Denny JA bahkan menyinggung bahwa salah satu penyebabnya adalah sistem kaderisasi internal Muhammadiyah. Wah, ini sudah bukan nyinyiran netizen, tapi evaluasi dari pakar survei.
Maka, data ini seharusnya bisa menjadi bahan perenungan kolektif bagi kita semua baik anggota biasa, kader fanatik, hingga pimpinan di pucuk tertinggi. Selama ini kita bangga dengan kemandirian organisasi, kita bangga bisa mendirikan ribuan amal usaha tanpa harus “mengemis” kepada negara. Tapi kalau jumlah umat yang bergabung justru menurun, kita patut bertanya: “Apakah dakwah kita benar-benar menyentuh hati umat?”

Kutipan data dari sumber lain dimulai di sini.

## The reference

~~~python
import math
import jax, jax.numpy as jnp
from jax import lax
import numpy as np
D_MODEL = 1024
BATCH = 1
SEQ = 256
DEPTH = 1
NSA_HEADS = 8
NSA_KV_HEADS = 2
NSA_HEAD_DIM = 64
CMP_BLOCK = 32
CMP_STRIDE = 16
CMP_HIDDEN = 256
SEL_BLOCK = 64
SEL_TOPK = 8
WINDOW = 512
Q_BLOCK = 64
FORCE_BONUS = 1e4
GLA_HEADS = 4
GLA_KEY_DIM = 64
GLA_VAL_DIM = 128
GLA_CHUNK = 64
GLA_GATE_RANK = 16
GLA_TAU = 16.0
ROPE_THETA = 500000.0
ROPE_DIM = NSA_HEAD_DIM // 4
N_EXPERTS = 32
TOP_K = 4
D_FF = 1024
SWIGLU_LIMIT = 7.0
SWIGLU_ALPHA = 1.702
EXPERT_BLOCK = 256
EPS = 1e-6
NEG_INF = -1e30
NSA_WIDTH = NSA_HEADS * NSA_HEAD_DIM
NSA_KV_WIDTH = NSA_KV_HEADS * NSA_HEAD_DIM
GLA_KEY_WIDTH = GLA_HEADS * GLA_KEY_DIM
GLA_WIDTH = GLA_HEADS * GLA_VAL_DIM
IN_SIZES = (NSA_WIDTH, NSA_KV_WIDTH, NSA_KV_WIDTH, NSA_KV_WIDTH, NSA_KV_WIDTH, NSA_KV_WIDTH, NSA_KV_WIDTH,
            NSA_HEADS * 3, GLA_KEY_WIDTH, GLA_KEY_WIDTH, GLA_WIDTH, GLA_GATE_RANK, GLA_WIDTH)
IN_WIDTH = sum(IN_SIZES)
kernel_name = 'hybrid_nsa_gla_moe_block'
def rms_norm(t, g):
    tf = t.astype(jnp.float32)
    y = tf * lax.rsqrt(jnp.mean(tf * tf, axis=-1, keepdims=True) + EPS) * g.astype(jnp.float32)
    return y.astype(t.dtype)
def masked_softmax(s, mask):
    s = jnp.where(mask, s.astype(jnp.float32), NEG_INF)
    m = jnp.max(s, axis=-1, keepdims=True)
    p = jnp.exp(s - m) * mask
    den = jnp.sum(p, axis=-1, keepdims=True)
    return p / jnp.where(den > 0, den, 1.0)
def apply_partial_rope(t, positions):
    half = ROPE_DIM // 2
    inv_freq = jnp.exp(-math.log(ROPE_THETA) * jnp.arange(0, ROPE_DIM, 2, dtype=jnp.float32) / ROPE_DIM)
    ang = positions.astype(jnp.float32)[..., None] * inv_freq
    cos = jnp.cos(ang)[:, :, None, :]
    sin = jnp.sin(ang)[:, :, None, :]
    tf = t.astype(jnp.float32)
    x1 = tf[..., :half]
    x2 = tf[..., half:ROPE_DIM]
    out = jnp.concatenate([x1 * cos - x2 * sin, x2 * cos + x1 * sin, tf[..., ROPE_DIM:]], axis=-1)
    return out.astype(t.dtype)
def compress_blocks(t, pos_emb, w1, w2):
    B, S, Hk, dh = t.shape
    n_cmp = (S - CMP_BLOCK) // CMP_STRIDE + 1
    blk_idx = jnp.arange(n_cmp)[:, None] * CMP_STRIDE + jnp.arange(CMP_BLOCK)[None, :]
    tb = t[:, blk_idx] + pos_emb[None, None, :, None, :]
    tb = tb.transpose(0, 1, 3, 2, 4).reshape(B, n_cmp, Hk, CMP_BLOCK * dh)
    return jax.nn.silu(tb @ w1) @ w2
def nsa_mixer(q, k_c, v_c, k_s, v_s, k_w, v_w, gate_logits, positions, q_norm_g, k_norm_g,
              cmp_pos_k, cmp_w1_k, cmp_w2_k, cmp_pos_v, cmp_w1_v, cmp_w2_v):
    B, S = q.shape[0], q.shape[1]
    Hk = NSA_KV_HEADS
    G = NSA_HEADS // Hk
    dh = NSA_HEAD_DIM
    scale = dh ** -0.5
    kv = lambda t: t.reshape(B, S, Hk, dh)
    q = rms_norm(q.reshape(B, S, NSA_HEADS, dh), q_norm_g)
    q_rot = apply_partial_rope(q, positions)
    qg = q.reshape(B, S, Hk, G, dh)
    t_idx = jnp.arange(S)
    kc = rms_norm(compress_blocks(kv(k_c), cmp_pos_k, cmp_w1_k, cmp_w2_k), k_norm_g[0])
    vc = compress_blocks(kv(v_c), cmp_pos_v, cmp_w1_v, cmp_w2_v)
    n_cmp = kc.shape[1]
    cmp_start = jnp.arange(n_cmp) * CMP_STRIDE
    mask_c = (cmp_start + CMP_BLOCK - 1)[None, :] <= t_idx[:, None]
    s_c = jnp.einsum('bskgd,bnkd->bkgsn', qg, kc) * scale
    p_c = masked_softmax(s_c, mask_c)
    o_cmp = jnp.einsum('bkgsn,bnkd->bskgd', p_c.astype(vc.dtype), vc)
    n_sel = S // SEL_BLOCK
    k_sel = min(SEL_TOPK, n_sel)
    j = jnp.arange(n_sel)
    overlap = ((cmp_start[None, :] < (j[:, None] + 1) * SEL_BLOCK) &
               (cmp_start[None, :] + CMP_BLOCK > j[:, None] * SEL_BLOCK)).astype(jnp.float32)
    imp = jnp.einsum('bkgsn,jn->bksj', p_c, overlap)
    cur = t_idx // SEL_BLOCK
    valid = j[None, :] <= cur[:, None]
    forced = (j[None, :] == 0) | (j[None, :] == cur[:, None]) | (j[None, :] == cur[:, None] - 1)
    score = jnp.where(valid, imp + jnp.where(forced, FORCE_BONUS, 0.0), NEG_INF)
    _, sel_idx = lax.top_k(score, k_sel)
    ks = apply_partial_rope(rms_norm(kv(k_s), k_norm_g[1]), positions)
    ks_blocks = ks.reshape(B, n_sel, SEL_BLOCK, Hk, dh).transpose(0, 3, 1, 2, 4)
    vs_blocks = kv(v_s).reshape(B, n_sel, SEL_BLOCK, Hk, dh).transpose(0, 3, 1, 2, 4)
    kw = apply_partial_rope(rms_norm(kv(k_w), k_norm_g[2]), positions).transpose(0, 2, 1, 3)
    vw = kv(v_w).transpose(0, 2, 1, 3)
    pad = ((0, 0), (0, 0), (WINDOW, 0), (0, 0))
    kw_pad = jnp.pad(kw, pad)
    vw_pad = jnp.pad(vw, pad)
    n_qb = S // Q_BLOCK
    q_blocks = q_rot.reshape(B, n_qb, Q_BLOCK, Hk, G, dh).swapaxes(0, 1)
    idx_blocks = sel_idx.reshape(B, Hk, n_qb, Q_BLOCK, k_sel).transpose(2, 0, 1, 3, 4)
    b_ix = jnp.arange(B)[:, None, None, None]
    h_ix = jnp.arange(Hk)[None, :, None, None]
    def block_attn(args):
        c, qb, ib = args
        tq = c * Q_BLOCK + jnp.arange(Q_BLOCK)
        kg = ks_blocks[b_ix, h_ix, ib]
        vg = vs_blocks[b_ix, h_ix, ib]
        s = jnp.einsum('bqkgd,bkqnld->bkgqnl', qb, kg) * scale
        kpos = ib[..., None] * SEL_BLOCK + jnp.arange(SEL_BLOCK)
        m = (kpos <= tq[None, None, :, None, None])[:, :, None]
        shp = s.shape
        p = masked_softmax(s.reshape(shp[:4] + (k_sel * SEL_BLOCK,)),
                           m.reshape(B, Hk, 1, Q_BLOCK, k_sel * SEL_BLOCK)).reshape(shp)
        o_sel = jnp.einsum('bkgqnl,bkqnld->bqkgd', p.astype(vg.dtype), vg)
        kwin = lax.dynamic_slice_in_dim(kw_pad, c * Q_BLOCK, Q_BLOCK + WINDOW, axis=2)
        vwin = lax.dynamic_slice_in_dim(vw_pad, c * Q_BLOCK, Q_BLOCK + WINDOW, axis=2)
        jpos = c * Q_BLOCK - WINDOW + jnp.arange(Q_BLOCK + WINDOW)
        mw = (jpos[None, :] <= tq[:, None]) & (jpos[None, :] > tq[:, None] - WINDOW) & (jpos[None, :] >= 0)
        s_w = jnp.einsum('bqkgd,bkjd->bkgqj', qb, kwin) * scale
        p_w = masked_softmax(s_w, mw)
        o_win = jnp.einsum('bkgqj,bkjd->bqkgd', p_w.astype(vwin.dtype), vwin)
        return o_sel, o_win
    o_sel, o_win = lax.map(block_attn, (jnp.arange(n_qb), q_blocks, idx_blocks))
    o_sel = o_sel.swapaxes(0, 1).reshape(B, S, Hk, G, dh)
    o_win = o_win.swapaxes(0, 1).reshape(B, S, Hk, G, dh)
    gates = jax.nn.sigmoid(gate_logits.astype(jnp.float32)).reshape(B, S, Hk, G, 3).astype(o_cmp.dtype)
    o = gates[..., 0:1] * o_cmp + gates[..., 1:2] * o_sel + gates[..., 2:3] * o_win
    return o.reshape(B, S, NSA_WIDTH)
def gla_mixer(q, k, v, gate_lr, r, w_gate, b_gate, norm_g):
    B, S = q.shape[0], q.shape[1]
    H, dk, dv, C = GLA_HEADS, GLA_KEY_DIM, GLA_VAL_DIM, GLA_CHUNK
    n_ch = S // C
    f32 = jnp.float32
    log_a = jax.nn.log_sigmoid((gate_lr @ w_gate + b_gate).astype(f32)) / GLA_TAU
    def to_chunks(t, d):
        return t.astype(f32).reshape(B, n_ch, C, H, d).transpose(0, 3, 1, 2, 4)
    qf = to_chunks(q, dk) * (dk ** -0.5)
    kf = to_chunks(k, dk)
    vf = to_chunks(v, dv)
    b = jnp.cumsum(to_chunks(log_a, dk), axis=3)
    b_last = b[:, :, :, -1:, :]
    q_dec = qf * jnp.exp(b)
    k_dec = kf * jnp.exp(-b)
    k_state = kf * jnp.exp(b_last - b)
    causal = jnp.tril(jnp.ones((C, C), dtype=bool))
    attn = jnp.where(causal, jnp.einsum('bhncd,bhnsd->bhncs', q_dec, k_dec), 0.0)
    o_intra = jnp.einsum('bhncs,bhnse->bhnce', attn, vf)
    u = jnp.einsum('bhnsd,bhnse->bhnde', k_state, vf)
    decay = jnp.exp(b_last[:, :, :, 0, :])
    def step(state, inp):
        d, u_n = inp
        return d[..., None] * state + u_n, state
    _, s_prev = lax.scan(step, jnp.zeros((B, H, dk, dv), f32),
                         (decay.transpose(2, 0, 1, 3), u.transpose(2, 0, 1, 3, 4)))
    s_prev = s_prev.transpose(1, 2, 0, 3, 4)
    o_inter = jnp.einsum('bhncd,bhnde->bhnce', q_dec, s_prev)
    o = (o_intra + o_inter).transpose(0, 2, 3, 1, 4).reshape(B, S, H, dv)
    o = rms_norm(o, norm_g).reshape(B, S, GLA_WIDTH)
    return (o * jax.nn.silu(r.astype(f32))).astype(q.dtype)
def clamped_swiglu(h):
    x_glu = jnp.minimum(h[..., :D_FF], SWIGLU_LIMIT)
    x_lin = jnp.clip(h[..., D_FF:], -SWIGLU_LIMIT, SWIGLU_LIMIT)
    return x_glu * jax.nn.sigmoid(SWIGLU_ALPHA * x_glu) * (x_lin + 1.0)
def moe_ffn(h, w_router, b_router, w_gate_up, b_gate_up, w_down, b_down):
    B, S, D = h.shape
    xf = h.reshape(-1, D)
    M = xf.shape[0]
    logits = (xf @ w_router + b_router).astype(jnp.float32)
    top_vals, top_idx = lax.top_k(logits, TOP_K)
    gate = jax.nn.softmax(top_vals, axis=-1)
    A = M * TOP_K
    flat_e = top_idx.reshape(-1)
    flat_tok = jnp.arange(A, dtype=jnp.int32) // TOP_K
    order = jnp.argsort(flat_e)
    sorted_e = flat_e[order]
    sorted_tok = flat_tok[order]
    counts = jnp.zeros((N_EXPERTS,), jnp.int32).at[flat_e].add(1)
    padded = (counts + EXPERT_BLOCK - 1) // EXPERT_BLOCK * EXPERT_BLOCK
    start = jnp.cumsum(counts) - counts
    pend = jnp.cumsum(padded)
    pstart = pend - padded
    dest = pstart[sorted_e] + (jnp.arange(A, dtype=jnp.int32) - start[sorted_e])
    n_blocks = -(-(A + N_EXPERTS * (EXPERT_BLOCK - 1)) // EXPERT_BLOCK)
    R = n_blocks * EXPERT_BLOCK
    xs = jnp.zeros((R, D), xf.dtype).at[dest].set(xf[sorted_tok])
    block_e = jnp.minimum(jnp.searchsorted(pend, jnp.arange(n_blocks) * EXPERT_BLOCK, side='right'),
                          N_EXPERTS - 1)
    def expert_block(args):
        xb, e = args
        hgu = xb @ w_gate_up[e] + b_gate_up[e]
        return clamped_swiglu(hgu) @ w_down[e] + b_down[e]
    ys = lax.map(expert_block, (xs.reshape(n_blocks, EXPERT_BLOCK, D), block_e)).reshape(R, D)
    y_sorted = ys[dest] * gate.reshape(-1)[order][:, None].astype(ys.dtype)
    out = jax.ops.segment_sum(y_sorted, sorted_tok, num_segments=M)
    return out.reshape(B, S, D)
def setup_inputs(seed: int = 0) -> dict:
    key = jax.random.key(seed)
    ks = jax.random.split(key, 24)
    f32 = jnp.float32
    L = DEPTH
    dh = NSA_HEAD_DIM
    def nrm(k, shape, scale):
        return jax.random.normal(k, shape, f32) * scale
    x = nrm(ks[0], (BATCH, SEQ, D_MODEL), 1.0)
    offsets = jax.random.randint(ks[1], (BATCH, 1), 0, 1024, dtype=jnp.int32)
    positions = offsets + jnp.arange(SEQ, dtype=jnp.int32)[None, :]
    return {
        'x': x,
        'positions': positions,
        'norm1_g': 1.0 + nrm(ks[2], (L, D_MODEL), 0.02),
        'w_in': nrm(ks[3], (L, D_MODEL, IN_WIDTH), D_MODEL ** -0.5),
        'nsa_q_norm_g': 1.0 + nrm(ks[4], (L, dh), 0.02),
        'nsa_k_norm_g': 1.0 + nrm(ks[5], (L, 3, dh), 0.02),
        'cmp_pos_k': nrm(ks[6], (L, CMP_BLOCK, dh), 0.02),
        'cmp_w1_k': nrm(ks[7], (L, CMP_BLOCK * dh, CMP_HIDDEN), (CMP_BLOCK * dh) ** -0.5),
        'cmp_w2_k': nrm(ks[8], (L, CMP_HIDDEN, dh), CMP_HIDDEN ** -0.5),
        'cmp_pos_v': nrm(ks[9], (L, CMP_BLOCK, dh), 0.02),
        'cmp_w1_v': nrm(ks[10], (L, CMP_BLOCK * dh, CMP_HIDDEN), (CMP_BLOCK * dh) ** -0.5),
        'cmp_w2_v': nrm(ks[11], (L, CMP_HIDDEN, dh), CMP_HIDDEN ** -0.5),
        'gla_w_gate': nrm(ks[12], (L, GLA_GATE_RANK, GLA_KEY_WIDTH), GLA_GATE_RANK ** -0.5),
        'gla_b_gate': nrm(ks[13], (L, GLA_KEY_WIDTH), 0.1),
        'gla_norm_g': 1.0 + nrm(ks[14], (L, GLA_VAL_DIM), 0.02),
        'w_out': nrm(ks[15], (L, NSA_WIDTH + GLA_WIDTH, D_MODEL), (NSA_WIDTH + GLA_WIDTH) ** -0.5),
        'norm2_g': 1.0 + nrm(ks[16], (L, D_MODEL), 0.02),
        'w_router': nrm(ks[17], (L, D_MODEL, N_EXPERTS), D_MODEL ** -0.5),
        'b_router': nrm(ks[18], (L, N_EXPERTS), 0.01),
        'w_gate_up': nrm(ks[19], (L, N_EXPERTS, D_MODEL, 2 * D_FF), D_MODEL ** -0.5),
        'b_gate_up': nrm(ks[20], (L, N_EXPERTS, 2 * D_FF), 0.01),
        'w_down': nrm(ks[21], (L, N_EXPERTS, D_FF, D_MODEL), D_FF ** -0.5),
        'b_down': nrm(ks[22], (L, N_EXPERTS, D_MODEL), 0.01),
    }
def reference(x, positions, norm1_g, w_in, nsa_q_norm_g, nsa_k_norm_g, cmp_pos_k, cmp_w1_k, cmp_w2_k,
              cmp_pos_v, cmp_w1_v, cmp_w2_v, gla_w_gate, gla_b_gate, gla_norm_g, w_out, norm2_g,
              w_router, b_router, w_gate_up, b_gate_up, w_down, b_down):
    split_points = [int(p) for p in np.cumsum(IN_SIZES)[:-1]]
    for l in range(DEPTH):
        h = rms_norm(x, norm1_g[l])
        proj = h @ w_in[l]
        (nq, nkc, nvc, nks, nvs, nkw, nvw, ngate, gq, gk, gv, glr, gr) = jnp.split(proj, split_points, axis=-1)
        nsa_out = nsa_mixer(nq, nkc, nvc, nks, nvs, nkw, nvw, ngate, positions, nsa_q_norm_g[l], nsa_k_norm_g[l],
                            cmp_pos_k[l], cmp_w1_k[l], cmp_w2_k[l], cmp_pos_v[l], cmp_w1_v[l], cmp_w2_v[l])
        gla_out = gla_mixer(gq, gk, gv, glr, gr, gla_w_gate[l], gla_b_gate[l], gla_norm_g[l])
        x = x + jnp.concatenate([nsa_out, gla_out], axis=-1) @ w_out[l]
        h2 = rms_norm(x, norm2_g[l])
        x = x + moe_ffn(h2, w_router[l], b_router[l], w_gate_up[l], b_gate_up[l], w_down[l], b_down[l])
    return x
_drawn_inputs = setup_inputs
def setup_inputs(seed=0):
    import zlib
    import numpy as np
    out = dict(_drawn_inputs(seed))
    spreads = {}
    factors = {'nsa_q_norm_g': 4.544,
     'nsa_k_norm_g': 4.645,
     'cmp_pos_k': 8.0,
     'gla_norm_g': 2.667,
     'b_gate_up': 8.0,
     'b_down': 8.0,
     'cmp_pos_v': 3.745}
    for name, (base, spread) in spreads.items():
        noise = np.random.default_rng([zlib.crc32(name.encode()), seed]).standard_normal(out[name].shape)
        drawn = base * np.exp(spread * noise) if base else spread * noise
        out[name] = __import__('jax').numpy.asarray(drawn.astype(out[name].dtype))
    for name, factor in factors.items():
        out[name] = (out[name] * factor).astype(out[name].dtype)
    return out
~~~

Bayangkan, para aktivis Muhammadiyah sudah siang malam rapat, bikin program dakwah, diskusi serius sampai larut malam. Tapi data berkata lain, jumlah warga Muhammadiyah menurun. Ini bukan soal siapa lebih banyak, ini soal efektivitas dakwah. Jangan sampai kita sibuk berorganisasi, tapi lupa mengorganisasi hati umat.
Betul, jumlah kepala memang tidak selalu mencerminkan isi kepala. Tapi jumlah kepala tetaplah penting, minimal sebagai indikator bahwa dakwah kita diterima. Kalau umat tidak bertambah, bisa jadi bukan umatnya yang kebal dakwah, tapi dakwah kita yang kurang menyentuh.
Penulis sendiri tidak berani berspekulasi apa penyebab utama penurunan ini. Itu butuh riset yang lebih serius, bukan cuma pakai feeling dan firasat. Tapi satu hal yang pasti, data ini cukup jadi cermin besar. Mari kita berkaca, bukan untuk berbangga diri, tapi untuk melihat apakah gerakan dakwah kita selama ini sudah benar-benar bermakna.
Jangan-jangan, kita terlalu sibuk membangun gedung, tapi lupa membangun kedekatan dengan umat. Terlalu giat mendirikan amal usaha, tapi lupa mengamalkan usaha amal. Terlalu semangat membuat program dakwah, tapi kurang semangat mendengarkan suara umat.
Sebagai warga Muhammadiyah, tentu kita bangga dengan capaian organisasi ini. Tapi rasa bangga tak seharusnya membuat kita lalai. Justru harus jadi pemicu untuk introspeksi.
Mari kita terus berdakwah, tapi jangan lupa juga mengevaluasi dakwah itu sendiri. Karena sejatinya, dakwah bukan soal banyaknya program, tapi tentang seberapa dalam pesan itu bisa masuk ke hati.